Copolymer of propylene with ethylene containing 1,8% ethylene with a flow index of 4 dg / min, containing stabilizers 0,08% Al, 0,1% A3, 0,02% F'1, 0,02% PI, 0,02 % P3 and 0.08% CaST were treated in the same manner as in Example 1 »

The results of the laboratory tests are shown in Table 2.

In terms of processing stability and the presence of gray granules, the recipe appears to be good, although it shows a slightly reduced degree of whiteness.

Example 10

A propylene-ethylene copolymer containing 16% ethylene with a flow index of δ dg / min, containing 0.1% Al, 0.04% P2, 0.04% P5 and 0.08% CaST stabilizers was treated in the same manner as in Example 1 The results of the laboratory tests are shown in Table 2. In terms of processing stability and the occurrence of gray granules, the formulation appears to be good, although it shows a slightly reduced degree of whiteness.

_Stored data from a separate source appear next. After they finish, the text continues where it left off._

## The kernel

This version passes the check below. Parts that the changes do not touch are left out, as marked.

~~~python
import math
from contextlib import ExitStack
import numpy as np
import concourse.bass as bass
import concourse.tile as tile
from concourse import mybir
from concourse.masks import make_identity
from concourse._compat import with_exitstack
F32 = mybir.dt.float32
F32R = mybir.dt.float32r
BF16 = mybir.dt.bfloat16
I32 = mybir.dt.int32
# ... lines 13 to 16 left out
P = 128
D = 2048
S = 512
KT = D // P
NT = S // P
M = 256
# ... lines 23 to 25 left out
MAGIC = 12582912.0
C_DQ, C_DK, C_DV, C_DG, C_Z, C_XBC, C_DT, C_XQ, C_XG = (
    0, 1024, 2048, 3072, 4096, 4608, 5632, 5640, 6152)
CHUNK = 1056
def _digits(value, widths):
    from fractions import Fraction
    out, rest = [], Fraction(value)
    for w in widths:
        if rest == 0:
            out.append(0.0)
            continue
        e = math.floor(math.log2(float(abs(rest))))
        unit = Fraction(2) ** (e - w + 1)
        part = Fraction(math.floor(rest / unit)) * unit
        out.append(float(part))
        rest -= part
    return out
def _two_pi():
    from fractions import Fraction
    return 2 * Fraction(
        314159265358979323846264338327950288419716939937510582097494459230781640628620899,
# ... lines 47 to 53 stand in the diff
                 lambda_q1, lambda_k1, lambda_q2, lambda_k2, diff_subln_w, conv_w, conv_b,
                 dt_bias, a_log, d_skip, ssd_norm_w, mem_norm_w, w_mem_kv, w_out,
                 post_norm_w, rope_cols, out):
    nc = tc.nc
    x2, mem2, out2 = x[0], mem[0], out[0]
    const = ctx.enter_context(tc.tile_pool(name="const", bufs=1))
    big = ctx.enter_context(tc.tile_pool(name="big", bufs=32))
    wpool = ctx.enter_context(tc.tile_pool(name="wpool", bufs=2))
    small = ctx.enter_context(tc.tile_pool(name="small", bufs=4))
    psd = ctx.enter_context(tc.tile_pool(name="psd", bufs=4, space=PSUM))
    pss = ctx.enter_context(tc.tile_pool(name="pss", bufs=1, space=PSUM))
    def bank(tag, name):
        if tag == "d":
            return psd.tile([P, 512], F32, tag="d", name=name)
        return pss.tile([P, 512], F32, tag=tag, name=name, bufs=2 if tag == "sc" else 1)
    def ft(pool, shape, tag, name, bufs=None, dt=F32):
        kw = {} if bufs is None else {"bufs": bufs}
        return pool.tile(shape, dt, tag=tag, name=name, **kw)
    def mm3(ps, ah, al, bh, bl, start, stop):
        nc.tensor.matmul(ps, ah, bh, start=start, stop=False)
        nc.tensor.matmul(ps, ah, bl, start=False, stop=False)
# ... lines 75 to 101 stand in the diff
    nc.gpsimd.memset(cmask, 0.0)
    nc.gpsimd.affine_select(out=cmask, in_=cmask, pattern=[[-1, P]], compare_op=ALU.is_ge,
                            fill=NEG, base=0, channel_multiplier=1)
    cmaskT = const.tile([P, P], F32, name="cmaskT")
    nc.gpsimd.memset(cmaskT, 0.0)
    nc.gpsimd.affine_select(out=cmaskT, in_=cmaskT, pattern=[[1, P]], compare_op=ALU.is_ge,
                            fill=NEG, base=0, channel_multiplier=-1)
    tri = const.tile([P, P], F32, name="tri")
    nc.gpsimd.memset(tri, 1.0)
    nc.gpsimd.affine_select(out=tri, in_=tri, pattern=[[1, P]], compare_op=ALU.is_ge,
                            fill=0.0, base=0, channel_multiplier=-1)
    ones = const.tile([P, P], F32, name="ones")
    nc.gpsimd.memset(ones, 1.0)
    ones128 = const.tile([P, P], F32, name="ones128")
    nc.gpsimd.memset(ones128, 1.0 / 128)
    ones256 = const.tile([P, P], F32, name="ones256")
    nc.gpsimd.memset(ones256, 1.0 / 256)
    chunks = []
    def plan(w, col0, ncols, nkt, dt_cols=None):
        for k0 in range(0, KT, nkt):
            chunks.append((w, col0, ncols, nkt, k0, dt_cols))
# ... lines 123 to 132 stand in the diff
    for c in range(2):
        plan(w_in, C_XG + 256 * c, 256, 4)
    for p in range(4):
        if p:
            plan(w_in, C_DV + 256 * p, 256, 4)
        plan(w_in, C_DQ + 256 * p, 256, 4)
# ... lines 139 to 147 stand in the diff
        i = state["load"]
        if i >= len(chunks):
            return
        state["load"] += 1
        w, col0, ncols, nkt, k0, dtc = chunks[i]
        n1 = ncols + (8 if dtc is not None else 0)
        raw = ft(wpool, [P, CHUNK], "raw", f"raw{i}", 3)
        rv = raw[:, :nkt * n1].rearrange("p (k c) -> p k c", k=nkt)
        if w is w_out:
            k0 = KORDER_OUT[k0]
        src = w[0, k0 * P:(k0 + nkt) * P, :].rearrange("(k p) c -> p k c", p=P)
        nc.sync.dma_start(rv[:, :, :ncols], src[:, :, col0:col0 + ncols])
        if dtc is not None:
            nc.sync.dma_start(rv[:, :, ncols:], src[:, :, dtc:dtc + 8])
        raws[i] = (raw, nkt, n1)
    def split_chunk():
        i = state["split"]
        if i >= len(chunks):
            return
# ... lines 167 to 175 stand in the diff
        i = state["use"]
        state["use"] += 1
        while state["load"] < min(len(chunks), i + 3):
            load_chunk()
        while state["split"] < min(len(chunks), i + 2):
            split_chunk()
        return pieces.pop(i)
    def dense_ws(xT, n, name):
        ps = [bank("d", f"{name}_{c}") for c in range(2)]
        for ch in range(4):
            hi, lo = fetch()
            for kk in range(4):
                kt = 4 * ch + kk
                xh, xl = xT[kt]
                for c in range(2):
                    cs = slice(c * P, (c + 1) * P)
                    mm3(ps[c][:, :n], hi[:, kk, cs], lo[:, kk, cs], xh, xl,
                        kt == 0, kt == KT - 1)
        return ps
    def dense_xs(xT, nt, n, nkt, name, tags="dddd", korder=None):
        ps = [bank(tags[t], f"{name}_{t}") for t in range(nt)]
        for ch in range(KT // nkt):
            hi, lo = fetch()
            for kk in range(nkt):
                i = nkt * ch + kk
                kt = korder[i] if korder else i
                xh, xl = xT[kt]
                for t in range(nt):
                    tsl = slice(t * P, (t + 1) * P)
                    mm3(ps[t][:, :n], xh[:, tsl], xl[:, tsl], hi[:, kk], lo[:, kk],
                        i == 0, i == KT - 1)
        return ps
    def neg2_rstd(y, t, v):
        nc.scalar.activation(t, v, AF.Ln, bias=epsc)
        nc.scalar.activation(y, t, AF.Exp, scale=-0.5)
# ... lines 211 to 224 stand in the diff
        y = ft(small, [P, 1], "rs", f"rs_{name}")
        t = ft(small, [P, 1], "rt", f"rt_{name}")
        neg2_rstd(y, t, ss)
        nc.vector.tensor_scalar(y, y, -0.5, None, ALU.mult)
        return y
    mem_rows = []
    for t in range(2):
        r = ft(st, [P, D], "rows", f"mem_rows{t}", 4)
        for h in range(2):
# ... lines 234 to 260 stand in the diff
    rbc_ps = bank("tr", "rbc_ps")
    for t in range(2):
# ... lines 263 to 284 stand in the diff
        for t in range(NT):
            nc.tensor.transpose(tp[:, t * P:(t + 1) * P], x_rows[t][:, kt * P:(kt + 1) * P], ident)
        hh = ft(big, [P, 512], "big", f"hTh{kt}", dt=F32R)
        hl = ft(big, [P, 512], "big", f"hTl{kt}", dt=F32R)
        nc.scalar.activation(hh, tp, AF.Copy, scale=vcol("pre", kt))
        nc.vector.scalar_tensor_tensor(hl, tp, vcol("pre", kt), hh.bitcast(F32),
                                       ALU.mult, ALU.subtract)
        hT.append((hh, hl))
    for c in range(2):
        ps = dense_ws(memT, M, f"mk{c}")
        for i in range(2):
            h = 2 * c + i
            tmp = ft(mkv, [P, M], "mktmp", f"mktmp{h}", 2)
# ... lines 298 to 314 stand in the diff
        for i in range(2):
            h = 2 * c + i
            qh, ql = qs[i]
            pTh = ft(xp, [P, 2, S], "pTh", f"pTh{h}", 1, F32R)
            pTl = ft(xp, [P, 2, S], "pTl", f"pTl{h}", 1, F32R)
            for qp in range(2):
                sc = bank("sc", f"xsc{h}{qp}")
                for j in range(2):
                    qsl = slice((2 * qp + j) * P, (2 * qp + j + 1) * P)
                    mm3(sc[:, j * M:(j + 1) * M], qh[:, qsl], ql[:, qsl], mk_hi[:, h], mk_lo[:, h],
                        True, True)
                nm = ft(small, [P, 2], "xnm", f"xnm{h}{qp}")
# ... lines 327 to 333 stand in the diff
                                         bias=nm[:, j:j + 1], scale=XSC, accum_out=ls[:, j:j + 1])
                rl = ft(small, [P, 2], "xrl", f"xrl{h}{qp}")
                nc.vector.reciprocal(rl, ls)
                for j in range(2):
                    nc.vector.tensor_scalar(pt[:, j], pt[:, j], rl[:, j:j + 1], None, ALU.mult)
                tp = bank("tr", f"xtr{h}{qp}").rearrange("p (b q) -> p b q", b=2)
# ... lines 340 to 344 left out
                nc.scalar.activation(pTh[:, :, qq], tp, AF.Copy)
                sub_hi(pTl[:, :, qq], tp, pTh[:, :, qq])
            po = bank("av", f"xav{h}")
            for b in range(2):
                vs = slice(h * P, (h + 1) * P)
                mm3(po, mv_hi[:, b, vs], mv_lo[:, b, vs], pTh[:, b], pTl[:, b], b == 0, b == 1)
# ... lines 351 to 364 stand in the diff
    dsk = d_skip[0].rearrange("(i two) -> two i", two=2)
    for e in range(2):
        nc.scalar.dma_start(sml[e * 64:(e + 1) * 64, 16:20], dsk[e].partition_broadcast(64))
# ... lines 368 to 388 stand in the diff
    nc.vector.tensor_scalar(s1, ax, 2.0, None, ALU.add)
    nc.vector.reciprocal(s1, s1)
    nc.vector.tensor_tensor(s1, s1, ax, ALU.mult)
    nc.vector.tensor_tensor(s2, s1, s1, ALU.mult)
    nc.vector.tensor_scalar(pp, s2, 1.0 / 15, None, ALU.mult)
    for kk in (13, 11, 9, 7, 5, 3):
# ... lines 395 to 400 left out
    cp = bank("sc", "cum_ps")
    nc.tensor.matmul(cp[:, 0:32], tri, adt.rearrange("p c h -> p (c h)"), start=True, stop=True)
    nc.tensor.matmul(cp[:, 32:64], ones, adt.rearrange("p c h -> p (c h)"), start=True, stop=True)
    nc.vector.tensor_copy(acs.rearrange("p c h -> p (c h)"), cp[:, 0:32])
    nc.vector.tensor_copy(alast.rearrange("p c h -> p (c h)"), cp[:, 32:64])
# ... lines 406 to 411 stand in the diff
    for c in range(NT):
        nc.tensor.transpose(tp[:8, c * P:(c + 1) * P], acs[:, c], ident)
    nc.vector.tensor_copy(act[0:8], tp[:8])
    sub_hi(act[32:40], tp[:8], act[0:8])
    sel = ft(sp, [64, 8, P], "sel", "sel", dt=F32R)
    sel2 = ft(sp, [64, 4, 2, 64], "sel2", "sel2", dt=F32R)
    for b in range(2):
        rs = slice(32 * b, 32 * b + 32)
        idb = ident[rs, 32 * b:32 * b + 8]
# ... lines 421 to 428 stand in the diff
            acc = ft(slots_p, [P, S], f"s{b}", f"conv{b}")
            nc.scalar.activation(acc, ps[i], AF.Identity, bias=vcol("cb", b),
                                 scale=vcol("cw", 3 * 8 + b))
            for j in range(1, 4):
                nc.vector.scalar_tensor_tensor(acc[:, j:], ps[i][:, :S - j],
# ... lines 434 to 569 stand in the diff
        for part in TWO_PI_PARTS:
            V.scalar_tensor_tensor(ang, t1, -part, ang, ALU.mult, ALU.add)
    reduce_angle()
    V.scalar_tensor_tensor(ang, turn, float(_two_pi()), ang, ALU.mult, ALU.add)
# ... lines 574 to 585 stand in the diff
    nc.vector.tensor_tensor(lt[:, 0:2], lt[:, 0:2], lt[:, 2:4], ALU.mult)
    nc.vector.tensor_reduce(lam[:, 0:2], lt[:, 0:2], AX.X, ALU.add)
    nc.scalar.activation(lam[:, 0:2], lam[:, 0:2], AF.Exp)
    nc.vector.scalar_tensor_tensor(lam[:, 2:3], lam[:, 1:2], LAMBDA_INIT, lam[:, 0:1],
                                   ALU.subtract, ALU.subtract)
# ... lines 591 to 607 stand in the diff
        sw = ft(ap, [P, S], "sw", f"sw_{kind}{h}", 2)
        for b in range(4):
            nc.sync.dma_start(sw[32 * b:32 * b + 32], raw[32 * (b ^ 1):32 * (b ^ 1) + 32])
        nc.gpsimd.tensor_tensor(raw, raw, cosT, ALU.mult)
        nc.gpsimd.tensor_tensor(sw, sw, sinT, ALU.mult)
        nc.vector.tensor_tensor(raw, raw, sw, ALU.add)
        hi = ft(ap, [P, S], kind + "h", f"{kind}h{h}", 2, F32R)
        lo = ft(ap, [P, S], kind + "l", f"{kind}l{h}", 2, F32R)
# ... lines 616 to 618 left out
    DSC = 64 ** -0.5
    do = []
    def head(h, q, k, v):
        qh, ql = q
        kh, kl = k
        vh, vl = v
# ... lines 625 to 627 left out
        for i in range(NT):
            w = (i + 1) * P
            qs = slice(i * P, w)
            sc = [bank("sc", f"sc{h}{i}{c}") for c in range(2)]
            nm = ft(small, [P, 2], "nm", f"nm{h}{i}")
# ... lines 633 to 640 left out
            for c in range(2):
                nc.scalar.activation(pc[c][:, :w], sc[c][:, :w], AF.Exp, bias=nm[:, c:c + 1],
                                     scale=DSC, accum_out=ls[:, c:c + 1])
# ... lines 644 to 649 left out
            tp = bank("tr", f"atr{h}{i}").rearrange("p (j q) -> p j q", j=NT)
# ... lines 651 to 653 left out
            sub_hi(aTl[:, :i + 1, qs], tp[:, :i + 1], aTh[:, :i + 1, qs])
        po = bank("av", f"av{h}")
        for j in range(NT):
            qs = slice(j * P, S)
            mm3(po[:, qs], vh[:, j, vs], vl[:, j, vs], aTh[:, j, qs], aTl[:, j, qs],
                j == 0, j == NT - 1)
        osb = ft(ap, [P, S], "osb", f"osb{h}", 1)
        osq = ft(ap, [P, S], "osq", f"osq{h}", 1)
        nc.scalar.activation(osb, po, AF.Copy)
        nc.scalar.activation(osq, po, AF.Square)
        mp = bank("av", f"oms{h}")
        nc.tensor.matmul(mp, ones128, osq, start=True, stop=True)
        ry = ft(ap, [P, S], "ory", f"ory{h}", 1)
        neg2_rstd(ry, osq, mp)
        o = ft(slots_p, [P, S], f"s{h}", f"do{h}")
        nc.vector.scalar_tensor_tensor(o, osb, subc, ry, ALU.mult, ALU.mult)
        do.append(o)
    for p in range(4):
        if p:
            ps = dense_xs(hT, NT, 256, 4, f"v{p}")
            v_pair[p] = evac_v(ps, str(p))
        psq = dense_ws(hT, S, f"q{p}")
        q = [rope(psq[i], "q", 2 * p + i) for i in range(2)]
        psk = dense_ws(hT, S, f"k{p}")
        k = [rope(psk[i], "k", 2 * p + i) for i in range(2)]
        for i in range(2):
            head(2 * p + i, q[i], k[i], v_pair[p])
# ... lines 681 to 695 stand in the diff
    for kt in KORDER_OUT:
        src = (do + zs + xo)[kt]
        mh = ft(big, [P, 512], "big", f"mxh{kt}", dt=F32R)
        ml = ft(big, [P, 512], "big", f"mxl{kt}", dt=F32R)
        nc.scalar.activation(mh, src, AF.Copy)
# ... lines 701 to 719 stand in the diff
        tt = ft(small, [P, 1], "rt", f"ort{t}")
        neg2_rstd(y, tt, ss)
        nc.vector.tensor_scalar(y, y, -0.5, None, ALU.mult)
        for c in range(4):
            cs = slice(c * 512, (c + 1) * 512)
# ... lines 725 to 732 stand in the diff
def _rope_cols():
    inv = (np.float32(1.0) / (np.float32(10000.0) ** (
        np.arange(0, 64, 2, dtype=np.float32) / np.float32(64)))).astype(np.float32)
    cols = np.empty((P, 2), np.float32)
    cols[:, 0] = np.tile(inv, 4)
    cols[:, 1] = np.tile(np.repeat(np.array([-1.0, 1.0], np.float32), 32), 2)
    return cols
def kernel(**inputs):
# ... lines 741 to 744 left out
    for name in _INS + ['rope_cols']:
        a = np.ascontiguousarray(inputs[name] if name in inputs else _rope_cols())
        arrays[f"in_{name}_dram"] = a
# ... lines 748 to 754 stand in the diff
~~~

Composition of the stabilization system at. treatment of PP containing 0.08% CaST

number of extruder passes

TV

PATENT MEASURES

Claims (1)

Stabilized polypropylene and propylene copolymers with 0.1 to 20 wt. % of ethylene containing 0.01 to 17 wt. % of phenol stabilizers and 0.01 to 17 wt. mixtures of fostite stabilizers, based on the polymer matrix, and optionally further "processing additives", characterized in that the mixture of fossil stabilizers is comprised of 10 to 90% by weight of phosphites subject to hydrolysis up to 7%, and 10 to 90% by weight, . Phosphites or phosphonites subject to hydrolysis above 7 Z.